Bids were requested soon after the election, with the winning bid of $700 by J.S. Eaton being accepted. The finished structure was 42 feet by 24 feet, constructed of red brick walls 13 in thick, set on a foundation of limestone blocks in ashlar. Outside ornamentation was limited, with a wooden floor interior. Due to repeated flooding by the nearby Mississippi River, the wooden floor became unusable and was later replaced with concrete. The school was constructed on land originally set aside as a public park. Indeed, today the surrounding area is known as Martin Park. Lincoln School's first teacher was M.L. Clay, hired at a salary of $35 per month. In addition to educating children during the day, at his own expense Clay taught night classes for adult African-Americans.

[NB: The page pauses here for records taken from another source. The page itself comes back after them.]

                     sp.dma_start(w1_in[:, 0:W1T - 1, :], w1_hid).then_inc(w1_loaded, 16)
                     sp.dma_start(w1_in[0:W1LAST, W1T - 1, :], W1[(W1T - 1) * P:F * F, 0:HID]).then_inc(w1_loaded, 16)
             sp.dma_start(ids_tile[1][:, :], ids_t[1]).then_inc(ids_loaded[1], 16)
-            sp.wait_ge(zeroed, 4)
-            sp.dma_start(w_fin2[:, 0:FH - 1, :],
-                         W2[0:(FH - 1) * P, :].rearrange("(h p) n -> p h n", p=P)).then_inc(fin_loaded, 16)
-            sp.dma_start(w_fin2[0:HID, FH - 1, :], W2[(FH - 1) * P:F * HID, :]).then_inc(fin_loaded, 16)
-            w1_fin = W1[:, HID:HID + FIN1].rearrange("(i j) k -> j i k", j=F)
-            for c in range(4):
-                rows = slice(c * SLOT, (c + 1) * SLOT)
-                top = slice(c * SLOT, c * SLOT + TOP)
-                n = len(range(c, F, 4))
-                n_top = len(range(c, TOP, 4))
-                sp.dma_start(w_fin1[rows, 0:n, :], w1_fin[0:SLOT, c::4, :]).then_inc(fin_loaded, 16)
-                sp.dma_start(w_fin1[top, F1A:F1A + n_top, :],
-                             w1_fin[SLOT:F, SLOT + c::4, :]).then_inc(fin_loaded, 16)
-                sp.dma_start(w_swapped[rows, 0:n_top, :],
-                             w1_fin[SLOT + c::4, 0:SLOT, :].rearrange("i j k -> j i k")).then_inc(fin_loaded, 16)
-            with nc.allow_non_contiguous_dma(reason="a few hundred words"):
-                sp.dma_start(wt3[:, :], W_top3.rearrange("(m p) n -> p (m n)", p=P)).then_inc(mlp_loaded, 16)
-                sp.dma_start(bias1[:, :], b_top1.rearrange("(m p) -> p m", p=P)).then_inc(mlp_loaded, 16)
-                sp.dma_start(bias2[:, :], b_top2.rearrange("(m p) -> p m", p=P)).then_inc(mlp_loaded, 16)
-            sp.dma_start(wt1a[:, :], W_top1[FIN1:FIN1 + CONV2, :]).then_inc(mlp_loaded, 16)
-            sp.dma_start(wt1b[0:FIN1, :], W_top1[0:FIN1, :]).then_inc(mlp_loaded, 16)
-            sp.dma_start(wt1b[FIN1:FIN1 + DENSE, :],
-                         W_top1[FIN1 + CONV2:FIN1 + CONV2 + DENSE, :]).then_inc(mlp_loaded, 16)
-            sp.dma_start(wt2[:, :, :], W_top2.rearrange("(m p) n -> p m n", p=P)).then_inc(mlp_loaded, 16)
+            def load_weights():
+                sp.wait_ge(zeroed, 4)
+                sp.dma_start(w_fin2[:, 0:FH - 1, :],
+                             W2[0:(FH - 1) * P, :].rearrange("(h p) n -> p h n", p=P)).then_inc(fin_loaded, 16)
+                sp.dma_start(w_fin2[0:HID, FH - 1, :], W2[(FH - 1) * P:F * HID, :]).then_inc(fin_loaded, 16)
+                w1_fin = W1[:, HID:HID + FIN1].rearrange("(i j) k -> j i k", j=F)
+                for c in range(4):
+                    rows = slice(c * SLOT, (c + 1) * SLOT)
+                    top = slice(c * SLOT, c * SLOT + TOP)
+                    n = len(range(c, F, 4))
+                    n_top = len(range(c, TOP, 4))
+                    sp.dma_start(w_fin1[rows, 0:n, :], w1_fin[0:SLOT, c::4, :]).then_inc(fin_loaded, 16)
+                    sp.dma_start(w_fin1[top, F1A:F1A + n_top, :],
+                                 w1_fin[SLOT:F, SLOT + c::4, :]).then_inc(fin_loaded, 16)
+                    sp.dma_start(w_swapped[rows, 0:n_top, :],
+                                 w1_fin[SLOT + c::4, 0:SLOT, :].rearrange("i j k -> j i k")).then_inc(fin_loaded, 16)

Teacher turnover was high throughout the history of Lincoln School, the exception being the school's first teacher of African-American race, Charles W. Lear. Mr. Lear taught for thirty-two of the school's seventy-five years of existence. Facilities were always sub-par compared to the white schools in Canton, with indoor toilets and electricity not added until 1924. With the exception of the adult remedial classes, only children up through grade eight were educated at Lincoln School. Until 1946, those seeking a high school diploma were left to their own devices. From 1946 until 1955, the Canton school board bussed African-American students in grades nine through twelve forty miles south to Hannibal, Missouri (an eighty-mile round trip) daily. Following the Brown v. Board of Education ruling, 1955 would be the last year for Lincoln School, the last classes held in May of that year, the final teacher being Mrs. Birdie Nickerson.

After 1955, the Lincoln School was used as a storage facility by the Canton R-5 school district and fell into a state of considerable disrepair. That began to change after its inclusion on the National Register of Historic Places on February 10, 1983, and further after the district donated the school to the City of Canton in 1995. In recent years a non-profit community group, Lincoln School Restoration Association, has taken over management and restoration efforts at the school. A commemorative plaque now adorns the exterior and an interpretive sign in front provides a brief history of the school. No public access is available at this time due to ongoing restoration. In popular culture, Lincoln School was the basis for the fictional Douglass School of Nutbush, Missouri in author Eleanora Tate's series of children's stories. Ms. Tate, a Canton native, attended first grade at Lincoln School in its final year of operation.